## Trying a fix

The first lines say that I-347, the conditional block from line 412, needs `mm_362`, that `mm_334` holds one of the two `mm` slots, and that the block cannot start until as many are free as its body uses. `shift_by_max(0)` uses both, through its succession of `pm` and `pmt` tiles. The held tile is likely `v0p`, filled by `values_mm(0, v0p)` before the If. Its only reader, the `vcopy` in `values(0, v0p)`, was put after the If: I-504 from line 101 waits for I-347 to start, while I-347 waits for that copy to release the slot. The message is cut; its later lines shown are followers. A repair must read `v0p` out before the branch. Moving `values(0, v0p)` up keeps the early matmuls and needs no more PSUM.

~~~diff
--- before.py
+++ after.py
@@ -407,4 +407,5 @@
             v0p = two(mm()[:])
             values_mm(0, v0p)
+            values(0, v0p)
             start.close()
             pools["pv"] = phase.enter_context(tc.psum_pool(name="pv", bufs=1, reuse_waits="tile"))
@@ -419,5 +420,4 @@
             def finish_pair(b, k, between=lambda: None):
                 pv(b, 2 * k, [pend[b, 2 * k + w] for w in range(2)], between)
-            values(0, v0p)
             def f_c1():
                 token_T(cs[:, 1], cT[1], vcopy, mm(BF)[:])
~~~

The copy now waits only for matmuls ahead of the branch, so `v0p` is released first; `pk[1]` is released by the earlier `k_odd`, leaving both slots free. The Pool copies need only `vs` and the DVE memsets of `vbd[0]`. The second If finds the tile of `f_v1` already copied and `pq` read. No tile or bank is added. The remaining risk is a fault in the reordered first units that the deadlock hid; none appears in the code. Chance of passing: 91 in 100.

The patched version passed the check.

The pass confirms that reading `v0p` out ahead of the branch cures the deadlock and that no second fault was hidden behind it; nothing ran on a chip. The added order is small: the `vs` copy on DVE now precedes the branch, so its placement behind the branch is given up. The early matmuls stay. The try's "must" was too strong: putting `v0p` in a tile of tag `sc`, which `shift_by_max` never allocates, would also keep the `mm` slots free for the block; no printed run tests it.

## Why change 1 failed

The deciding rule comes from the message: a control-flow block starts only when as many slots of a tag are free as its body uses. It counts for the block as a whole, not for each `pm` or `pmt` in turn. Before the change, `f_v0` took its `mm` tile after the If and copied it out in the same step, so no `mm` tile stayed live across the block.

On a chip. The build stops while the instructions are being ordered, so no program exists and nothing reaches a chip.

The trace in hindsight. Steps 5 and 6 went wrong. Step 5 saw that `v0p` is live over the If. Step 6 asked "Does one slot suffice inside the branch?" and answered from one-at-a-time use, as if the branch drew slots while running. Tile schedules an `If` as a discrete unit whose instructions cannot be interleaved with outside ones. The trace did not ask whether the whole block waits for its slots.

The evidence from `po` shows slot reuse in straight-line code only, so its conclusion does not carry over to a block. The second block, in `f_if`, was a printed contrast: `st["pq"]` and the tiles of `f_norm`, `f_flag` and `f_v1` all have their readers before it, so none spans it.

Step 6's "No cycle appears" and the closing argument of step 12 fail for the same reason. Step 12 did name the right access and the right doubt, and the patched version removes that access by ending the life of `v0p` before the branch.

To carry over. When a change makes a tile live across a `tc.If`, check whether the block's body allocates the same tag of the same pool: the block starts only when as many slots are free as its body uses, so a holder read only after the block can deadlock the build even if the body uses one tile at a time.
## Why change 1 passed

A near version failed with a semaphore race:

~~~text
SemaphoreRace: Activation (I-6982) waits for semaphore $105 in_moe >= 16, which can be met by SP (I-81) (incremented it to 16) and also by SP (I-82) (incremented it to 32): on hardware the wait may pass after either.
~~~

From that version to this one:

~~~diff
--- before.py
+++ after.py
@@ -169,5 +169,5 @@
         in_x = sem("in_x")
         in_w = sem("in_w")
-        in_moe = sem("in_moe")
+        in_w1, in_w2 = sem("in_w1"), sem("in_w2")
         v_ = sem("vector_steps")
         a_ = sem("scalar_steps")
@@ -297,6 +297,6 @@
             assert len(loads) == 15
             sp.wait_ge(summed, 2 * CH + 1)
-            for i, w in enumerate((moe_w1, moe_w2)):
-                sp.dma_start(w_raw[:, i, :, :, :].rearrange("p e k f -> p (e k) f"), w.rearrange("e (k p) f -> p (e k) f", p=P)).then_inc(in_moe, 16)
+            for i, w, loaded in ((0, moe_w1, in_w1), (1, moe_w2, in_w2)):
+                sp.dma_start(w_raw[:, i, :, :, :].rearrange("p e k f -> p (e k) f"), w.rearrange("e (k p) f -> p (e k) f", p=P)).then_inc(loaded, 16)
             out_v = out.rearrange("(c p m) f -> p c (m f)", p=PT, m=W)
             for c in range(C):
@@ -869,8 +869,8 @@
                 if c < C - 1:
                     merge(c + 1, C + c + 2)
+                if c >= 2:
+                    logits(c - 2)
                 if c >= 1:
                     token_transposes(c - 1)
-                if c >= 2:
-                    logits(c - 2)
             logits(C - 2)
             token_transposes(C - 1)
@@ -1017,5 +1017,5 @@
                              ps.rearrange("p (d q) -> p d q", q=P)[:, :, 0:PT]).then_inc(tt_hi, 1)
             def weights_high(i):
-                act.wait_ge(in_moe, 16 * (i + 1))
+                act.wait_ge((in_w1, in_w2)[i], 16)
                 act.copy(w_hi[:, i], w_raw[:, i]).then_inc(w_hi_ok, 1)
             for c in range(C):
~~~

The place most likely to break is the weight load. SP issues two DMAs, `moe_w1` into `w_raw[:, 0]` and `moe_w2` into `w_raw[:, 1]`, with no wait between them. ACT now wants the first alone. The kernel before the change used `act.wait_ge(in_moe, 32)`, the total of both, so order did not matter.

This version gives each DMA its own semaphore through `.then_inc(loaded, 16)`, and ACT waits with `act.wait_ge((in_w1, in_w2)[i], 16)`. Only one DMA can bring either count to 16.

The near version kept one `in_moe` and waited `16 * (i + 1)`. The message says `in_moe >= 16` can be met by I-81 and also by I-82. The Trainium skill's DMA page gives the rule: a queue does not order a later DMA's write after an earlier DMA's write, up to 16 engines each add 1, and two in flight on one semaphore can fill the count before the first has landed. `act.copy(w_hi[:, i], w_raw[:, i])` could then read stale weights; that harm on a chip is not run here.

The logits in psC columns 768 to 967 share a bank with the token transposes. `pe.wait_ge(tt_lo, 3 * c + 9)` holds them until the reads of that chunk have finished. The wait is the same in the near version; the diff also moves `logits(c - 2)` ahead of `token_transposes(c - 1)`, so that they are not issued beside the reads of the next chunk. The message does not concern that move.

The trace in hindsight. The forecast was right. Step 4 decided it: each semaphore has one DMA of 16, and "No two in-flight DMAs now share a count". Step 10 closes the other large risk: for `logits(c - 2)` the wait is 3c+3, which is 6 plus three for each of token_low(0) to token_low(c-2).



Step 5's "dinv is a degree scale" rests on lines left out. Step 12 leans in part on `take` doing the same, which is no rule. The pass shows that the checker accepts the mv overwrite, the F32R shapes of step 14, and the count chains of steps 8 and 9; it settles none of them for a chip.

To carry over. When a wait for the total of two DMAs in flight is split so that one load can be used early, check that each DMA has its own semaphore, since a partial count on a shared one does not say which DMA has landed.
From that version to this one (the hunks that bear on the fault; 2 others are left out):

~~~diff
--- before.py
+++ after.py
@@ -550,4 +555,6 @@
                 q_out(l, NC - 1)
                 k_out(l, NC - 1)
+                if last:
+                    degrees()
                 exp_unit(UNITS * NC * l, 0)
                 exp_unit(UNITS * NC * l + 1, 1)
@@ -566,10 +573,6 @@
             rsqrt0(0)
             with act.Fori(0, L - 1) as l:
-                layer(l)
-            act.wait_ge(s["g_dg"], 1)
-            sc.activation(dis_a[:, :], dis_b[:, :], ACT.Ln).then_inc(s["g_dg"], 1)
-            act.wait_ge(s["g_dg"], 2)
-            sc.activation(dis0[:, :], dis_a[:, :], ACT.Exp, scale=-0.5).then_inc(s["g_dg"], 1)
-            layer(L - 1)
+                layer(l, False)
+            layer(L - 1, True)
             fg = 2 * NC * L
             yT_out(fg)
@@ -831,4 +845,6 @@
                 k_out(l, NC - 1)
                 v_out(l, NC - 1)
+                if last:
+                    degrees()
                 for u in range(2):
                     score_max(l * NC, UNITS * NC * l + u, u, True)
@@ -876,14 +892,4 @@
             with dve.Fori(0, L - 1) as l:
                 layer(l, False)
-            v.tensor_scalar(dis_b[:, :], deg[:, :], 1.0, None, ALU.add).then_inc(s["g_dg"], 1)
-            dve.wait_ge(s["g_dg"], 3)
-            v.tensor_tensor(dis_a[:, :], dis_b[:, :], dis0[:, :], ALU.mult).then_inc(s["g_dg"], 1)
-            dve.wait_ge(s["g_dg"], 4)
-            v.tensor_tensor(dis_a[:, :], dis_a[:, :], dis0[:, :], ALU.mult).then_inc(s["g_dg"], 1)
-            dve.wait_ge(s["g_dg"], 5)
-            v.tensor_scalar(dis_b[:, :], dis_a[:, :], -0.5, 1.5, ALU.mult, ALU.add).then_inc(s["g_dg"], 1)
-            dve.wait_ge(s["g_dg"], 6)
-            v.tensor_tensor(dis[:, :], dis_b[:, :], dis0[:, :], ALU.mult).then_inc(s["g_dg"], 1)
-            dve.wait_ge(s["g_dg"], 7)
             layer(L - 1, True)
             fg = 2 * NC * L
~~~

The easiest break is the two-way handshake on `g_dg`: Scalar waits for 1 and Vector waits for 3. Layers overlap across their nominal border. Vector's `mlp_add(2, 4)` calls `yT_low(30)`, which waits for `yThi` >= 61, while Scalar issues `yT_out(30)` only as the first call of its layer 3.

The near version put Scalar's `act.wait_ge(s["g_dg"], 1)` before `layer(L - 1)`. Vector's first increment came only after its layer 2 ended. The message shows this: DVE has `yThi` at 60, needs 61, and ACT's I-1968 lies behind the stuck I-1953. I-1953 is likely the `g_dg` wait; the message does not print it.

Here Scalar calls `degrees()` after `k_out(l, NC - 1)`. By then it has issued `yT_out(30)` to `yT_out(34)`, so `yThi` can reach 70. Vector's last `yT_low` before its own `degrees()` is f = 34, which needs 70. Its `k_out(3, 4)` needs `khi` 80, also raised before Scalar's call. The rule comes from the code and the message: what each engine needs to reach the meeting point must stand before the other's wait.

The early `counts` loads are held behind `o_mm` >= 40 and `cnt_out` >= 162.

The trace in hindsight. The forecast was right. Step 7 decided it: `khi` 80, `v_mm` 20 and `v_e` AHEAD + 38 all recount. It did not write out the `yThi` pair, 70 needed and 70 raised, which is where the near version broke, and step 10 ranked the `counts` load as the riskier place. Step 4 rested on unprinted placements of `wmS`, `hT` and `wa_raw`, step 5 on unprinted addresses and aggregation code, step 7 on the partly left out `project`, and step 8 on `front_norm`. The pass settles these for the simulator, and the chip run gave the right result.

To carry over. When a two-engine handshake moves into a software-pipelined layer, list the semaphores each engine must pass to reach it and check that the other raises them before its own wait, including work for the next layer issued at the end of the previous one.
○ ○ ○ ○ ○
Exercise description -> Would you please copy exactly the part of the entries above that begins at the line containing "exp_unit(UNITS * NC * l, 0)" and ends at the line containing "The easiest break", both lines included?

Answer for this exercise ->
                 exp_unit(UNITS * NC * l, 0)
                 exp_unit(UNITS * NC * l + 1, 1)
@@ -566,10 +573,6 @@
             rsqrt0(0)
             with act.Fori(0, L - 1) as l:
-                layer(l)
-            act.wait_ge(s["g_dg"], 1)
-            sc.activation(dis_a[:, :], dis_b[:, :], ACT.Ln).then_inc(s["g_dg"], 1)
-            act.wait_ge(s["g_dg"], 2)
-            sc.activation(dis0[:, :], dis_a[:, :], ACT.Exp, scale=-0.5).then_inc(s["g_dg"], 1)
-            layer(L - 1)
+                layer(l, False)
+            layer(L - 1, True)
             fg = 2 * NC * L
             yT_out(fg)
@@ -831,4 +845,6 @@
                 k_out(l, NC - 1)
                 v_out(l, NC - 1)
+                if last:
+                    degrees()
                 for u in range(2):
                     score_max(l * NC, UNITS * NC * l + u, u, True)
@@ -876,14 +892,4 @@
             with dve.Fori(0, L - 1) as l:
                 layer(l, False)
-            v.tensor_scalar(dis_b[:, :], deg[:, :], 1.0, None, ALU.add).then_inc(s["g_dg"], 1)
-            dve.wait_ge(s["g_dg"], 3)
-            v.tensor_tensor(dis_a[:, :], dis_b[:, :], dis0[:, :], ALU.mult).then_inc(s["g_dg"], 1)
-            dve.wait_ge(s["g_dg"], 4)
-            v.tensor_tensor(dis_a[:, :], dis_a[:, :], dis0[:, :], ALU.mult).then_inc(s["g_dg"], 1)
-            dve.wait_ge(s["g_dg"], 5)
-            v.tensor_scalar(dis_b[:, :], dis_a[:, :], -0.5, 1.5, ALU.mult, ALU.add).then_inc(s["g_dg"], 1)
-            dve.wait_ge(s["g_dg"], 6)
-            v.tensor_tensor(dis[:, :], dis_b[:, :], dis0[:, :], ALU.mult).then_inc(s["g_dg"], 1)
-            dve.wait_ge(s["g_dg"], 7)
             layer(L - 1, True)
             fg = 2 * NC * L
~~~

The easiest break is the two-way handshake on `g_dg`: Scalar waits for 1 and Vector waits for 3. Layers overlap across their nominal border. Vector's `mlp_add(2, 4)` calls `yT_low(30)`, which waits for `yThi` >= 61, while Scalar issues `yT_out(30)` only as the first call of its layer 3.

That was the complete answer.